*How to complete this task*:
A faithful transcription of all lines below is the expected answer.

[Data records]

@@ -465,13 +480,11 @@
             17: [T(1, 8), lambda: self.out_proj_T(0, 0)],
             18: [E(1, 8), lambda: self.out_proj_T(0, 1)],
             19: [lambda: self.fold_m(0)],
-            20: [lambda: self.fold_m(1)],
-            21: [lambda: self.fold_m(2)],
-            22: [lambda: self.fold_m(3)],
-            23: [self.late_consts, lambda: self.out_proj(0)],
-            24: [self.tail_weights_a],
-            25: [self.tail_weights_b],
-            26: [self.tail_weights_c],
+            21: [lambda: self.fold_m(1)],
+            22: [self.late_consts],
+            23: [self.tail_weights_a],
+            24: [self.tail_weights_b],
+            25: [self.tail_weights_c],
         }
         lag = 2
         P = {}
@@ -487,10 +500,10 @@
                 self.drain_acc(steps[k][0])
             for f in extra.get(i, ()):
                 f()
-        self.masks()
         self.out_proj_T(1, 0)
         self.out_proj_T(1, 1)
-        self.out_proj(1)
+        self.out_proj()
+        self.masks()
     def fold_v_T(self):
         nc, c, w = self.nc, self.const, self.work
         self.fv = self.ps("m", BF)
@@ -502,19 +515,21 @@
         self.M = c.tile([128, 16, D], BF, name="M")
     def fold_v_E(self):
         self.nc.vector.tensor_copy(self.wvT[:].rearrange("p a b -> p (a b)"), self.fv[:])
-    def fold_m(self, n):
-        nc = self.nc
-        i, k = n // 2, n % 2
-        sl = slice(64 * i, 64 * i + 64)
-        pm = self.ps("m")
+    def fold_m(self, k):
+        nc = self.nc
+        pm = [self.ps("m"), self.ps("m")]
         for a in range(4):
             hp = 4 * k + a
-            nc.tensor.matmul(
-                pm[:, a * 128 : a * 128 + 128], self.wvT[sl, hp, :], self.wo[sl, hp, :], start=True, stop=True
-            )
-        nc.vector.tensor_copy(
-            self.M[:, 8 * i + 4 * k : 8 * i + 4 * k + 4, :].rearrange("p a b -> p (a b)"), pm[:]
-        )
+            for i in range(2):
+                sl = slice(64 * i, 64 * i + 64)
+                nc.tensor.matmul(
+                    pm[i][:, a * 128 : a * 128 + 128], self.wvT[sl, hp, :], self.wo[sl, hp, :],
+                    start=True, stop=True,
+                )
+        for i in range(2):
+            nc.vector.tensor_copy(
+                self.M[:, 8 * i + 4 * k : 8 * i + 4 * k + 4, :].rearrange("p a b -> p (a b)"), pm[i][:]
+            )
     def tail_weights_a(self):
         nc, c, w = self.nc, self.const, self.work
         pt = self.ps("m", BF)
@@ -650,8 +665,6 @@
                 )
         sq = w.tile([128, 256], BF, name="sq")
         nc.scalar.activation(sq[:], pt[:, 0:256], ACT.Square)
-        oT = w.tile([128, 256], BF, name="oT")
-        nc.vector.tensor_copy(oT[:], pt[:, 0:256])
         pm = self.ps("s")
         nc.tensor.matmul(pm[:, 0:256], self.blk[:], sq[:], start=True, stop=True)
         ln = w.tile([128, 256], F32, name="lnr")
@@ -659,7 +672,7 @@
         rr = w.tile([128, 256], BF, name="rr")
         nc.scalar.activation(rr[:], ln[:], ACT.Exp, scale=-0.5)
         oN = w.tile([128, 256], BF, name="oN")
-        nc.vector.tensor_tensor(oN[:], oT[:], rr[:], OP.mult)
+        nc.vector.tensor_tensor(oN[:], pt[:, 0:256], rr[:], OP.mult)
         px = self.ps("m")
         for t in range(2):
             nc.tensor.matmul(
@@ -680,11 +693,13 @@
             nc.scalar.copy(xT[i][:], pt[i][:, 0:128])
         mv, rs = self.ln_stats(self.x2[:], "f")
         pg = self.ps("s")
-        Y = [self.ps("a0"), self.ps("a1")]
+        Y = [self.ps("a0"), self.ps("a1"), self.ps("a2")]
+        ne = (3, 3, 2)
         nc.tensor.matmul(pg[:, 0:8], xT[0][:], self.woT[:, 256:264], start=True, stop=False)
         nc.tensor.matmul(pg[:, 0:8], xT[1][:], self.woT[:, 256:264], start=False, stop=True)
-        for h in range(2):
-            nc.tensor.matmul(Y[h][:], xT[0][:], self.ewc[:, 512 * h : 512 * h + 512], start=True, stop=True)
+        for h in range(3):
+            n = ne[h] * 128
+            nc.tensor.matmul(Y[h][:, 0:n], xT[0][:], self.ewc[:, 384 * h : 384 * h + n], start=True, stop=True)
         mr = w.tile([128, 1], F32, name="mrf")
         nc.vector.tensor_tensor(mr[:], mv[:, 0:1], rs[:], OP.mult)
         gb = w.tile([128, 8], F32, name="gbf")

[/Data records]

*Output of the exercise*:
@@ -465,13 +480,11 @@
             17: [T(1, 8), lambda: self.out_proj_T(0, 0)],
             18: [E(1, 8), lambda: self.out_proj_T(0, 1)],
             19: [lambda: self.fold_m(0)],
-            20: [lambda: self.fold_m(1)],
-            21: [lambda: self.fold_m(2)],
-            22: [lambda: self.fold_m(3)],
-            23: [self.late_consts, lambda: self.out_proj(0)],
-            24: [self.tail_weights_a],
-            25: [self.tail_weights_b],
-            26: [self.tail_weights_c],
+            21: [lambda: self.fold_m(1)],
+            22: [self.late_consts],
+            23: [self.tail_weights_a],
+            24: [self.tail_weights_b],
+            25: [self.tail_weights_c],
         }
         lag = 2
         P = {}
@@ -487,10 +500,10 @@
                 self.drain_acc(steps[k][0])
             for f in extra.get(i, ()):
                 f()
-        self.masks()
         self.out_proj_T(1, 0)
         self.out_proj_T(1, 1)
-        self.out_proj(1)
+        self.out_proj()
+        self.masks()
     def fold_v_T(self):
         nc, c, w = self.nc, self.const, self.work
         self.fv = self.ps("m", BF)
@@ -502,19 +515,21 @@
         self.M = c.tile([128, 16, D], BF, name="M")
     def fold_v_E(self):
         self.nc.vector.tensor_copy(self.wvT[:].rearrange("p a b -> p (a b)"), self.fv[:])
-    def fold_m(self, n):
-        nc = self.nc
-        i, k = n // 2, n % 2
-        sl = slice(64 * i, 64 * i + 64)
-        pm = self.ps("m")
+    def fold_m(self, k):
+        nc = self.nc
+        pm = [self.ps("m"), self.ps("m")]
         for a in range(4):
             hp = 4 * k + a
-            nc.tensor.matmul(
-                pm[:, a * 128 : a * 128 + 128], self.wvT[sl, hp, :], self.wo[sl, hp, :], start=True, stop=True
-            )
-        nc.vector.tensor_copy(
-            self.M[:, 8 * i + 4 * k : 8 * i + 4 * k + 4, :].rearrange("p a b -> p (a b)"), pm[:]
-        )
+            for i in range(2):
+                sl = slice(64 * i, 64 * i + 64)
+                nc.tensor.matmul(
+                    pm[i][:, a * 128 : a * 128 + 128], self.wvT[sl, hp, :], self.wo[sl, hp, :],
+                    start=True, stop=True,
+                )
+        for i in range(2):
+            nc.vector.tensor_copy(
+                self.M[:, 8 * i + 4 * k : 8 * i + 4 * k + 4, :].rearrange("p a b -> p (a b)"), pm[i][:]
+            )
     def tail_weights_a(self):
         nc, c, w = self.nc, self.const, self.work
         pt = self.ps("m", BF)
@@ -650,8 +665,6 @@
                 )
         sq = w.tile([128, 256], BF, name="sq")
         nc.scalar.activation(sq[:], pt[:, 0:256], ACT.Square)
-        oT = w.tile([128, 256], BF, name="oT")
-        nc.vector.tensor_copy(oT[:], pt[:, 0:256])
         pm = self.ps("s")
         nc.tensor.matmul(pm[:, 0:256], self.blk[:], sq[:], start=True, stop=True)
         ln = w.tile([128, 256], F32, name="lnr")
@@ -659,7 +672,7 @@
         rr = w.tile([128, 256], BF, name="rr")
         nc.scalar.activation(rr[:], ln[:], ACT.Exp, scale=-0.5)
         oN = w.tile([128, 256], BF, name="oN")
-        nc.vector.tensor_tensor(oN[:], oT[:], rr[:], OP.mult)
+        nc.vector.tensor_tensor(oN[:], pt[:, 0:256], rr[:], OP.mult)
         px = self.ps("m")
         for t in range(2):
             nc.tensor.matmul(
@@ -680,11 +693,13 @@
             nc.scalar.copy(xT[i][:], pt[i][:, 0:128])
         mv, rs = self.ln_stats(self.x2[:], "f")
         pg = self.ps("s")
-        Y = [self.ps("a0"), self.ps("a1")]
+        Y = [self.ps("a0"), self.ps("a1"), self.ps("a2")]
+        ne = (3, 3, 2)
         nc.tensor.matmul(pg[:, 0:8], xT[0][:], self.woT[:, 256:264], start=True, stop=False)
         nc.tensor.matmul(pg[:, 0:8], xT[1][:], self.woT[:, 256:264], start=False, stop=True)
-        for h in range(2):
-            nc.tensor.matmul(Y[h][:], xT[0][:], self.ewc[:, 512 * h : 512 * h + 512], start=True, stop=True)
+        for h in range(3):
+            n = ne[h] * 128
+            nc.tensor.matmul(Y[h][:, 0:n], xT[0][:], self.ewc[:, 384 * h : 384 * h + n], start=True, stop=True)
         mr = w.tile([128, 1], F32, name="mrf")
         nc.vector.tensor_tensor(mr[:], mv[:, 0:1], rs[:], OP.mult)
         gb = w.tile([128, 8], F32, name="gbf")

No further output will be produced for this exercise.